—¡Ay, ay, qué colorada te has puesto!

Otra nueva onda de roja sangre subió entonces al rostro de doña Beatriz, que se puso más colorada.

—Estás como una amapola—dijo Inesita.

El grupo en que habían visto al Conde venía hacia ellas de frente. El Conde iba sin duda a pasar al lado. ¿Quién sabe si les hablaría? ¿Quién sabe si les diría alguna palabra atrevida, que don Braulio oyese? Por este recelo quizá se había puesto tan colorada doña Beatriz.

Lo singular fué que el Conde desapareció de pronto del grupo, el cual, al encontrarse con nuestras heroínas, se abrió para dejarlas paso, oyéndose por ambos lados murmullos lisonjeros y respetuosos, semejantes a los que de otras personas habían ellas oído ya.

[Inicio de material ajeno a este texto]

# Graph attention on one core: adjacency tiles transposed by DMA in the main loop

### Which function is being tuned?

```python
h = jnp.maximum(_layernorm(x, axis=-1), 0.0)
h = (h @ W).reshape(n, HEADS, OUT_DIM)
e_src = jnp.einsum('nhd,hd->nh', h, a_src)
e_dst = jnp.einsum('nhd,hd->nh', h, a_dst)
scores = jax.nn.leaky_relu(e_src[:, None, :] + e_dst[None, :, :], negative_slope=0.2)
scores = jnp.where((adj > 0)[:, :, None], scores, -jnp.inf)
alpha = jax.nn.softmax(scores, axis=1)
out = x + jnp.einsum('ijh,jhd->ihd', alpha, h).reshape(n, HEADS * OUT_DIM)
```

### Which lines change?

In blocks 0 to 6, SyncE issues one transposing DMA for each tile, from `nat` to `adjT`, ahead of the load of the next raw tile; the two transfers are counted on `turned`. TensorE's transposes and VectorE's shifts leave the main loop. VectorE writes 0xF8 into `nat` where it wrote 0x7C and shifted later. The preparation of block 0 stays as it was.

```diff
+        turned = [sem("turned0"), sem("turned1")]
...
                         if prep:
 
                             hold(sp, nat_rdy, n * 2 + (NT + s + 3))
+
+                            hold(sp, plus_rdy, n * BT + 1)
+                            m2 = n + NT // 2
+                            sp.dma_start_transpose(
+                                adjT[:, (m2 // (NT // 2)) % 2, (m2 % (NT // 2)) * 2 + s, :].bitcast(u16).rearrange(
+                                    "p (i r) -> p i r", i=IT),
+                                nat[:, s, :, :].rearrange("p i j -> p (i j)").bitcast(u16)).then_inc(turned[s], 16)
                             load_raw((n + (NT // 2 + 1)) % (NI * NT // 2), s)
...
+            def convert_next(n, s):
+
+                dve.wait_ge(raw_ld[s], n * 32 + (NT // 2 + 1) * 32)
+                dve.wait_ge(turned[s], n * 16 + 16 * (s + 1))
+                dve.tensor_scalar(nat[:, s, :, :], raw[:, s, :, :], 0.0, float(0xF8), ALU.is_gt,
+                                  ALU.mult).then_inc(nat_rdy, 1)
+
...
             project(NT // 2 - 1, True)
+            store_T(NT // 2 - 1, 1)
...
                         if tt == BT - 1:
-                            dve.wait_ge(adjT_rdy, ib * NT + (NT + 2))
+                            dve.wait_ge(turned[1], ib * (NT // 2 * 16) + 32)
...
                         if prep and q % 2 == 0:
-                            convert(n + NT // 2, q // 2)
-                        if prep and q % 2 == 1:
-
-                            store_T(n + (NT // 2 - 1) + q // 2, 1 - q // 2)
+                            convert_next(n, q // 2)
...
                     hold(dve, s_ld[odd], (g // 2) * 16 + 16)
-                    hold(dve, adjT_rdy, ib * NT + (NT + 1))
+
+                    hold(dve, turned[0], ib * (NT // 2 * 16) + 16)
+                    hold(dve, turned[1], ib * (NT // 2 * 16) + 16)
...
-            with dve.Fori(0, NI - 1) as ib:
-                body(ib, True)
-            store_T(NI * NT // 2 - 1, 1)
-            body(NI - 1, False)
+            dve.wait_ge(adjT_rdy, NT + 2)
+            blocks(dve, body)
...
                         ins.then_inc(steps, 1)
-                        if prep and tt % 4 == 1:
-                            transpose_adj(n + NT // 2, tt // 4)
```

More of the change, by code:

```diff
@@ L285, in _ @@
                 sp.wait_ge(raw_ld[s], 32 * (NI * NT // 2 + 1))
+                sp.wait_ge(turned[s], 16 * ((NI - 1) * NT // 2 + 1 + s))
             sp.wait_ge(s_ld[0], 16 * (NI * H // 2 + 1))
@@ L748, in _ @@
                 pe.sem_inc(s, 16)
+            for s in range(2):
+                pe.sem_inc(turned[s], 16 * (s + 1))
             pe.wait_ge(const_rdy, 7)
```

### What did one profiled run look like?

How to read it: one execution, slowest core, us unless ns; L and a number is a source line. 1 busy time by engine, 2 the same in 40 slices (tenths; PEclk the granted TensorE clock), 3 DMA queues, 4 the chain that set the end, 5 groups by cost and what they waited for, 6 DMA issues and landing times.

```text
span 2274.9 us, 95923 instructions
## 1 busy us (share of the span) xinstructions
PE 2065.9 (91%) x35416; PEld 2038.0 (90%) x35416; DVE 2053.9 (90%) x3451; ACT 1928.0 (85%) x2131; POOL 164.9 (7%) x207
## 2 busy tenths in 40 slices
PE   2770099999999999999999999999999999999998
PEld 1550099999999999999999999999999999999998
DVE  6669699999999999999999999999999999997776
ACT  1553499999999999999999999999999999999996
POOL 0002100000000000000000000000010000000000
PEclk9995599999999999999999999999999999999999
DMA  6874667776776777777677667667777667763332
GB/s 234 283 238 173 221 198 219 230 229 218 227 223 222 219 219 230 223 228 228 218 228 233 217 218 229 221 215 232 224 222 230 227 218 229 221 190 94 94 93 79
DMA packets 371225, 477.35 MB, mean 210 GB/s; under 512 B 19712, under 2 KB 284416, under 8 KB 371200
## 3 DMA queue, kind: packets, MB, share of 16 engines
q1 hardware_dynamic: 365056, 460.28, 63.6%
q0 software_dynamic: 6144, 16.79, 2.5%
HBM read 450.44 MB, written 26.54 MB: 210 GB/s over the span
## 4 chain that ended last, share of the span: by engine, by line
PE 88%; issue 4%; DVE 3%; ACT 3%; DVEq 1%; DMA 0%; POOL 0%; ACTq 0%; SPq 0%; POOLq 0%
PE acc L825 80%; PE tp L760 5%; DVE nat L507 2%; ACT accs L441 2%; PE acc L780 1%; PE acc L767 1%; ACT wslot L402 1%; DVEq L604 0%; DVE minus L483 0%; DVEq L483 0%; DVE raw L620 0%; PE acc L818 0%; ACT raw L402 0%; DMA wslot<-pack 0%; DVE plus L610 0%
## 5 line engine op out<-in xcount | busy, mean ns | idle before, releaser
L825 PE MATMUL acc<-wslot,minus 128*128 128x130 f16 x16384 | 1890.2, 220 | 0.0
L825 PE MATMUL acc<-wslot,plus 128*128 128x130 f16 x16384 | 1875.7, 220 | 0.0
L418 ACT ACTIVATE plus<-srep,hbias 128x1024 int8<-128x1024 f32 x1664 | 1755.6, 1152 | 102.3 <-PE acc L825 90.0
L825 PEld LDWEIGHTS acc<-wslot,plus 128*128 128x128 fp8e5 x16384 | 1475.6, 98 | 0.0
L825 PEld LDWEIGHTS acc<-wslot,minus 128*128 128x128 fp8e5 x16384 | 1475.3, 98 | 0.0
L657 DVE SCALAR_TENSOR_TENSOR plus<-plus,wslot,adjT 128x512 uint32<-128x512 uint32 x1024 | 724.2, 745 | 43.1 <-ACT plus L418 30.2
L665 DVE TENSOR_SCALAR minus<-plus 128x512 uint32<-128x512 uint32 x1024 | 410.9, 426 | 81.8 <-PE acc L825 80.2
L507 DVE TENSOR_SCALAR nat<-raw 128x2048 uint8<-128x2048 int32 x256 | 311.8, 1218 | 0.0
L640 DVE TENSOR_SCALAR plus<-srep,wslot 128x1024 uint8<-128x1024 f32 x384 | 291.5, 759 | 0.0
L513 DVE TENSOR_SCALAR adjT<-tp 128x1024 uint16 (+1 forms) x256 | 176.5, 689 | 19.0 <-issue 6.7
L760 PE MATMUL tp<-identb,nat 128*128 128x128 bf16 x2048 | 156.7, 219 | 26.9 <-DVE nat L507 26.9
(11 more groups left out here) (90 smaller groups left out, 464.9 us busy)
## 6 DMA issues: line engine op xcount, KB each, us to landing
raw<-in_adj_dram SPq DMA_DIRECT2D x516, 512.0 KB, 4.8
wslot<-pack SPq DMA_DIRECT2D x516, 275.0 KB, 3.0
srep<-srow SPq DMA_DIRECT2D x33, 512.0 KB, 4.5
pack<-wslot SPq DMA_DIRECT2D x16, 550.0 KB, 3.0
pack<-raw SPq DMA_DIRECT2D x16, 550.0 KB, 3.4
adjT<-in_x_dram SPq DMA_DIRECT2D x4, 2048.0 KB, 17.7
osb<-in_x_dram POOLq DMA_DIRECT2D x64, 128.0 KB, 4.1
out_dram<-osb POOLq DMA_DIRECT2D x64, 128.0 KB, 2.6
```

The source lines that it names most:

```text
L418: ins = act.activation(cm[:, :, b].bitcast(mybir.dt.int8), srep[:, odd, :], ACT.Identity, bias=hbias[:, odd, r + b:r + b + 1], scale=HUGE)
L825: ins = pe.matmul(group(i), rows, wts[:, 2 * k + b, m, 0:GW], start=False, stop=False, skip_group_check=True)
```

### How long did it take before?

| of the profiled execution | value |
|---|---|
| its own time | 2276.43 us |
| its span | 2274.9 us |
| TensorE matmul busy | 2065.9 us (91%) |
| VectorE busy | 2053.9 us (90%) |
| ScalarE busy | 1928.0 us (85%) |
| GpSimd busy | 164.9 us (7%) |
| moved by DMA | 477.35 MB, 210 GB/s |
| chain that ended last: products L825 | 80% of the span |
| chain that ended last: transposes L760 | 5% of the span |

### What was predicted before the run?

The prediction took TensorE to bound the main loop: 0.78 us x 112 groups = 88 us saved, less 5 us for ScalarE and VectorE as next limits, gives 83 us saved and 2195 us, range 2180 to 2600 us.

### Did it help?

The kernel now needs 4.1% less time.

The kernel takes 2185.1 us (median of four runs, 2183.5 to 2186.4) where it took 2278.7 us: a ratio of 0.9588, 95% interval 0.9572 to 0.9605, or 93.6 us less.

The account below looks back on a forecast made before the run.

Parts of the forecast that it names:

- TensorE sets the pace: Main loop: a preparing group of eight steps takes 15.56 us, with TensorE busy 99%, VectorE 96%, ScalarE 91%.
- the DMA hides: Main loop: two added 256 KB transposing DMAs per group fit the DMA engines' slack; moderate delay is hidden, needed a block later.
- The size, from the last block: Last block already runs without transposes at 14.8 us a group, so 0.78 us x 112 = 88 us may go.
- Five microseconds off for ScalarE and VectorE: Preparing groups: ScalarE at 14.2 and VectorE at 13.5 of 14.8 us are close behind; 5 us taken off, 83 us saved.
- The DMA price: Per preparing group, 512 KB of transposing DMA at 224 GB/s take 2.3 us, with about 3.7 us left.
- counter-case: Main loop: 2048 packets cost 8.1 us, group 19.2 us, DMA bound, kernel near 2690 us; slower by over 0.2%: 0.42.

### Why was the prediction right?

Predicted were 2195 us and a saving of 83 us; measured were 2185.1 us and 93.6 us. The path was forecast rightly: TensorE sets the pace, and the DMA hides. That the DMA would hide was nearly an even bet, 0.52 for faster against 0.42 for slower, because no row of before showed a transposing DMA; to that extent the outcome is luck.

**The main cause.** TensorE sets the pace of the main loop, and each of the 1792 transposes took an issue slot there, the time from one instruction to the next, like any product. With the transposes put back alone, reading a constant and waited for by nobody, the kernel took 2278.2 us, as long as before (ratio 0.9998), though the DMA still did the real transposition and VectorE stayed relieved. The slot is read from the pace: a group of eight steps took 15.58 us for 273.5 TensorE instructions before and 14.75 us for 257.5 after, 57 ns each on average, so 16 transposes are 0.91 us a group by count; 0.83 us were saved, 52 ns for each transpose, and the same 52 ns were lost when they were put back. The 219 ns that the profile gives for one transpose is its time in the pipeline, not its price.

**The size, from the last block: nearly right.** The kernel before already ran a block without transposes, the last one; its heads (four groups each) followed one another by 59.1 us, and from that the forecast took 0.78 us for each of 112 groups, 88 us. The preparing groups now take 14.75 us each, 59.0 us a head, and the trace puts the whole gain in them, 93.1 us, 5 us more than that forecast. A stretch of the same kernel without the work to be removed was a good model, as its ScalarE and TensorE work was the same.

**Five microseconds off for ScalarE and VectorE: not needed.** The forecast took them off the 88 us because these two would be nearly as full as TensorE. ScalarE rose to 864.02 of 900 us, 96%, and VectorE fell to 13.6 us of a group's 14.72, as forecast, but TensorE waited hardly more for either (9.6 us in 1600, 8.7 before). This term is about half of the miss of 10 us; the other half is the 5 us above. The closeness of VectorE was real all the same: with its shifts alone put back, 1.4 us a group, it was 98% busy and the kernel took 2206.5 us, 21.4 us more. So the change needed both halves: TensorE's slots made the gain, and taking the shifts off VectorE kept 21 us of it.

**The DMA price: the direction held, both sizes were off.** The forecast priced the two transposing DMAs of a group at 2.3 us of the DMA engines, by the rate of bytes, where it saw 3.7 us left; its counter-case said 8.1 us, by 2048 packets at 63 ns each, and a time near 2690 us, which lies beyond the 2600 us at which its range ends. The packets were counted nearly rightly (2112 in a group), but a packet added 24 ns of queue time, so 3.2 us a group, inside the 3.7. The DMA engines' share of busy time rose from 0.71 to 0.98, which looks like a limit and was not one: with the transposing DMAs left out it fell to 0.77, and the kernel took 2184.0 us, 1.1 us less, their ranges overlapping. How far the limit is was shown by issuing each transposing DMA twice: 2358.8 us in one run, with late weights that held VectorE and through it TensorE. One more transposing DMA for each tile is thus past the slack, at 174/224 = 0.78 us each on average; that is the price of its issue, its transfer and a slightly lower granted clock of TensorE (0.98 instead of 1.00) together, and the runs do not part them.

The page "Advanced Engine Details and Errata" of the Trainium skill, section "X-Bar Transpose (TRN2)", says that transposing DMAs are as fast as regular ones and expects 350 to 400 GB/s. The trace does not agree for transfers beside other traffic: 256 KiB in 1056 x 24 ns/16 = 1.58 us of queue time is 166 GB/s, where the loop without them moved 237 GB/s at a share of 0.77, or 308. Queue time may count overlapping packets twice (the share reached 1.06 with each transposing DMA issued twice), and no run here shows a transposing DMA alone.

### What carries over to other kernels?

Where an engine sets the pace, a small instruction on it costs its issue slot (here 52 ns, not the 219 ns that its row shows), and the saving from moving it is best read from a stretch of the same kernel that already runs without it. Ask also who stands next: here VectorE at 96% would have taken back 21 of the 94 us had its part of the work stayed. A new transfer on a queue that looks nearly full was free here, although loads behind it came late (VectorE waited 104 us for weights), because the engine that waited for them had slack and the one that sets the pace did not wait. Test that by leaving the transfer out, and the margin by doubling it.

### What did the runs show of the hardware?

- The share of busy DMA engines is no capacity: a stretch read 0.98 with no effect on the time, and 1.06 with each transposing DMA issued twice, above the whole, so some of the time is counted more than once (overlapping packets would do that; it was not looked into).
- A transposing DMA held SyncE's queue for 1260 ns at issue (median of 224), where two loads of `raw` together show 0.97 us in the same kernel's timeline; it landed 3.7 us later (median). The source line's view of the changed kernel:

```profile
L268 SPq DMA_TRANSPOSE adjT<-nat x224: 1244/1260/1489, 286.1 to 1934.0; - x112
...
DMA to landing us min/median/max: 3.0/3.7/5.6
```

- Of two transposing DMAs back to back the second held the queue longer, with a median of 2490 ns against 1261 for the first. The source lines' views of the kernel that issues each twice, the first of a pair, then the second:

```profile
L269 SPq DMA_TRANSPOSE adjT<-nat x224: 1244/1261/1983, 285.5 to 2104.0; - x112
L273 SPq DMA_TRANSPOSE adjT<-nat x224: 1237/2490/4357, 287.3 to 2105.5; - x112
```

Inesita dijo al paño a su hermana:

—¿Dónde se habrá escabullido el Condesito?

—¿Quién sabe?—contestó doña Beatriz.

—Pues así, hermana, no es posible que yo le diga con los ojos todo aquello que me recomendabas anoche que le dijese.

No habían andado mucho trecho después de este breve diálogo, cuando vieron que de un corro, donde había sentada mucha gente, se levantó y destacó una señora elegantísima, aunque ya algo jamona. No había engruesado, y conservaba su esbeltez y gran parte de su hermosura, a pesar de los años. Estaba sin galas, impropias de aquel sitio público; pero todo lo que llevaba puesto era de exquisito gusto; rico sin ser vistoso.